Afghan President Hamid Karzai said Saturday he doubted the credibility of US diplomatic cables leaked this week by the Internet whistleblower WikiLeaks, which portrayed him as corrupt and weak. At a news conference held with visiting Pakistan Prime Minister Yousaf Raza Gilani, Karzai said at least one of the incidents described in the cables could not have happened as described.
Other cables were an attempt by US officials to discredit him and his government, he told reporters. In one of the cables, US diplomats said one of Karzai's deputies had transported 52 million dollars out of the country in suitcases, a claim which Karzai rejected.
"The American government has been talking to us every day about corruption, every day they come and give us examples, every day they come and bring even a (corruption) case of 5,000 dollars," Karzai told reporters. "How come they did not report to the president about 52 million dollars," he asked. "So we don't know what to do with this whole thing. Do we believe them, do we not believe them? And I would go towards not to believing them," he said, referring to the cables.

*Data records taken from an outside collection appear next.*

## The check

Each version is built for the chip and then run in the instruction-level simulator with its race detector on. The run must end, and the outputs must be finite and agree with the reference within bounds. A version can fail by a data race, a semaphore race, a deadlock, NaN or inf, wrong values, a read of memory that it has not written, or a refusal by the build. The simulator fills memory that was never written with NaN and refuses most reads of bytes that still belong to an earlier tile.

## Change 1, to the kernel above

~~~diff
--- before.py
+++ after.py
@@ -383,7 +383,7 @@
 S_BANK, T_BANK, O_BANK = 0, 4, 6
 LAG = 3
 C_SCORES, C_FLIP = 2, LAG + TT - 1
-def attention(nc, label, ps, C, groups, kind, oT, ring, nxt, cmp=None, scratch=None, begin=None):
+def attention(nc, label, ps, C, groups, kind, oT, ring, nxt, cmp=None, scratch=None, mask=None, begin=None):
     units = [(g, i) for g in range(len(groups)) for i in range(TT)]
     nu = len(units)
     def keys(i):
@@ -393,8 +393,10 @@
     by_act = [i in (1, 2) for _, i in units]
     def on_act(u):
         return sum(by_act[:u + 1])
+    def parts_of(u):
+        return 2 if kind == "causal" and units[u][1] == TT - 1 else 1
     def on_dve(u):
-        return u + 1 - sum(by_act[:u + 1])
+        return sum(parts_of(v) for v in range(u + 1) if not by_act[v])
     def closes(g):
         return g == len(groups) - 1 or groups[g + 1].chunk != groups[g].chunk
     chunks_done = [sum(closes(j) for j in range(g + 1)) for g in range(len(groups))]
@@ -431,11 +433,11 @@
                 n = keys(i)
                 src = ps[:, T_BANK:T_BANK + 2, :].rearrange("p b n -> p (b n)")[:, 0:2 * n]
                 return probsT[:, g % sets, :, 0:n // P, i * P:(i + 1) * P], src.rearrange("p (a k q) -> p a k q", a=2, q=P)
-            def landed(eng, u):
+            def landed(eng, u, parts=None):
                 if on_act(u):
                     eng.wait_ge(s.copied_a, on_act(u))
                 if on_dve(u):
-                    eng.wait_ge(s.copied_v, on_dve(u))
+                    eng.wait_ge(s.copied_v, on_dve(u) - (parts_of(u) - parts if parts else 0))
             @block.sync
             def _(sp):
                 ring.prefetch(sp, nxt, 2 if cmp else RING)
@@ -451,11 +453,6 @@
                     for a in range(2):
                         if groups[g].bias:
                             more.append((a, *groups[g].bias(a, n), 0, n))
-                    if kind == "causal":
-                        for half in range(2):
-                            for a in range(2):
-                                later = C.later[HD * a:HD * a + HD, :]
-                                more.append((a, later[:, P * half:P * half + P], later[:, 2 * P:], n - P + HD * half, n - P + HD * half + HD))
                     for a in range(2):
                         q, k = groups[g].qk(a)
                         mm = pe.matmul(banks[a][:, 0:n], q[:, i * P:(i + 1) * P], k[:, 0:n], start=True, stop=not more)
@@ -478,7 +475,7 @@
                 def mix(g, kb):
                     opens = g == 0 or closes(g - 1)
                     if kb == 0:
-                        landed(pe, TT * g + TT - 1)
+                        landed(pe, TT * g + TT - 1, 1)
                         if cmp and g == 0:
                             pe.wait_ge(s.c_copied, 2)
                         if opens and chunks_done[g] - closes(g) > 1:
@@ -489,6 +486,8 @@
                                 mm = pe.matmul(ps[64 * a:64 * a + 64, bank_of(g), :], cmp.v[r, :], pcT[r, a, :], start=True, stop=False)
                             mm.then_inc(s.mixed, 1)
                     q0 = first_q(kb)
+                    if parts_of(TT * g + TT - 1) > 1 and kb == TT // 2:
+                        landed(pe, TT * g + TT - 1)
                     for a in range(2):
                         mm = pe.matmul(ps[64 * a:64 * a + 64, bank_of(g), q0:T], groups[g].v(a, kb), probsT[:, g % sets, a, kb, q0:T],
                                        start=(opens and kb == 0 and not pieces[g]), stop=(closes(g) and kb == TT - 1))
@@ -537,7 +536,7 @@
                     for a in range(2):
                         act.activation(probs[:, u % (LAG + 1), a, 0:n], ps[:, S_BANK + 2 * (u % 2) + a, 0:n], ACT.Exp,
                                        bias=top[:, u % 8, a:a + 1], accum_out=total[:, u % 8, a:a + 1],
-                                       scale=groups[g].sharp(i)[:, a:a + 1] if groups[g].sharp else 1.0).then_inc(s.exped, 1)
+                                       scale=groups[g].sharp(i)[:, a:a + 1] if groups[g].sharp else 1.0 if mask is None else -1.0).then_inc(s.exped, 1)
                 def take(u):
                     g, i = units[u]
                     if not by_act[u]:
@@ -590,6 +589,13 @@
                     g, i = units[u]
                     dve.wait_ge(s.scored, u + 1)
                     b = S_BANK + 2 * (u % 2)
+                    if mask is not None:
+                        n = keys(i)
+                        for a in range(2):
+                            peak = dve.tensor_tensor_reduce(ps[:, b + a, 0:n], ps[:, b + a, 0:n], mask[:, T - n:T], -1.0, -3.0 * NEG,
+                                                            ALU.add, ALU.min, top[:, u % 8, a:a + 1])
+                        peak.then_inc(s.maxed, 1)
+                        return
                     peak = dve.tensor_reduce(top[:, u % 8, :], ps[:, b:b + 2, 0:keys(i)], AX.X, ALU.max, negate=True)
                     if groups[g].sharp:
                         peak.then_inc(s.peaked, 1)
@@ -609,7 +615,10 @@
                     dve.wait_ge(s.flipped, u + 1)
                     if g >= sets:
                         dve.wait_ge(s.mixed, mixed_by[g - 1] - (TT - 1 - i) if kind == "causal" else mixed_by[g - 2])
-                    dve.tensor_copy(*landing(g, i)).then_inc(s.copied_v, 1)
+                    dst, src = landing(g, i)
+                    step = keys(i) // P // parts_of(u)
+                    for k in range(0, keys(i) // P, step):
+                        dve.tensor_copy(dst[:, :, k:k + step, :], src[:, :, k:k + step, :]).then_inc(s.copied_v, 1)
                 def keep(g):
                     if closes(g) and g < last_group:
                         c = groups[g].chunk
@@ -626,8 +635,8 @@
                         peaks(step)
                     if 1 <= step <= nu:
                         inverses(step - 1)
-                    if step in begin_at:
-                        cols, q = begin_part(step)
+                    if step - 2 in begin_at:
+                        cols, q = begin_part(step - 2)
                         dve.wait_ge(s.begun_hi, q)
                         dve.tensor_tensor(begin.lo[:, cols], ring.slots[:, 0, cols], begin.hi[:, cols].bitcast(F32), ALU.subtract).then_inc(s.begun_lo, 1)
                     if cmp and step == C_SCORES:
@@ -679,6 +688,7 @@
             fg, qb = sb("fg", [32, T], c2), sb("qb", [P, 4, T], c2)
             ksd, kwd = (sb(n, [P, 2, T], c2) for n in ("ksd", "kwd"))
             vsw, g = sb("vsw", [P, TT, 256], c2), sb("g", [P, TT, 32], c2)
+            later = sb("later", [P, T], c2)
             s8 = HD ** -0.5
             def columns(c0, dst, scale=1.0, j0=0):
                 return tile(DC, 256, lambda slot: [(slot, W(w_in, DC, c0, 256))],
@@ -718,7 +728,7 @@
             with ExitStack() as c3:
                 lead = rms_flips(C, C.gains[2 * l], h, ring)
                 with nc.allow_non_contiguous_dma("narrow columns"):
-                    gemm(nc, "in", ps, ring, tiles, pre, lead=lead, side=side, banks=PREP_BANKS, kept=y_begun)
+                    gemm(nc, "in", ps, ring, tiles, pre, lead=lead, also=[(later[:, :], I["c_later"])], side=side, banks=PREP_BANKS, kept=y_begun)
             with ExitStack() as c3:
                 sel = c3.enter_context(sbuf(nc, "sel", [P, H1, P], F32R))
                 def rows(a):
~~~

In another cable, US envoy Karl Eikenberry portrayed Karzai as "paranoid and weak," "unfamiliar with the basics of nation building" and "overly self-conscious" that his time of glowing reviews from the West had passed. Karzai said Eikenberry's statement was part of a "Western media" campaign against his administration. "Negative things about me - that's not new... the Western media sometimes call me the mayor of Kabul," he said. But Karzai defended his Finance Minister Hazrat Omar Zakhailwal, who according to another US cable had described Karzai as "a weak leader."
"I assure you that he has not said such thing to the Americans," Karzai said, pointing to Zakhailwal, who was present at Saturday's briefing. Karzai accused US officials of attempts to "defame" the minister "because a while ago he had defamed them on the issue of the Kabul Bank," referring to a recent scandal involving Afghanistan's biggest private bank. Gilani, on the first day a two-day visit to Kabul, also downplayed the leaked US cables, saying they were merely the "views of junior officers." He asked reporters "not to trust WikiLeaks... These are just some of the views of junior officers of some observations," Gilani told reporters. "We should not take them seriously."
The briefing followed a surprise visit to Afghanistan by President Barack Obama, who spent four hours at Bagram Air Field, the US-run military base 50 kilometres north of Kabul, before returning to Washington Saturday. Obama cancelled a face-to-face meeting with Karzai, officials said, citing bad weather, and the US president instead held a 15-minute phone call with the Afghan leader during which the leaked US cables were not mentioned.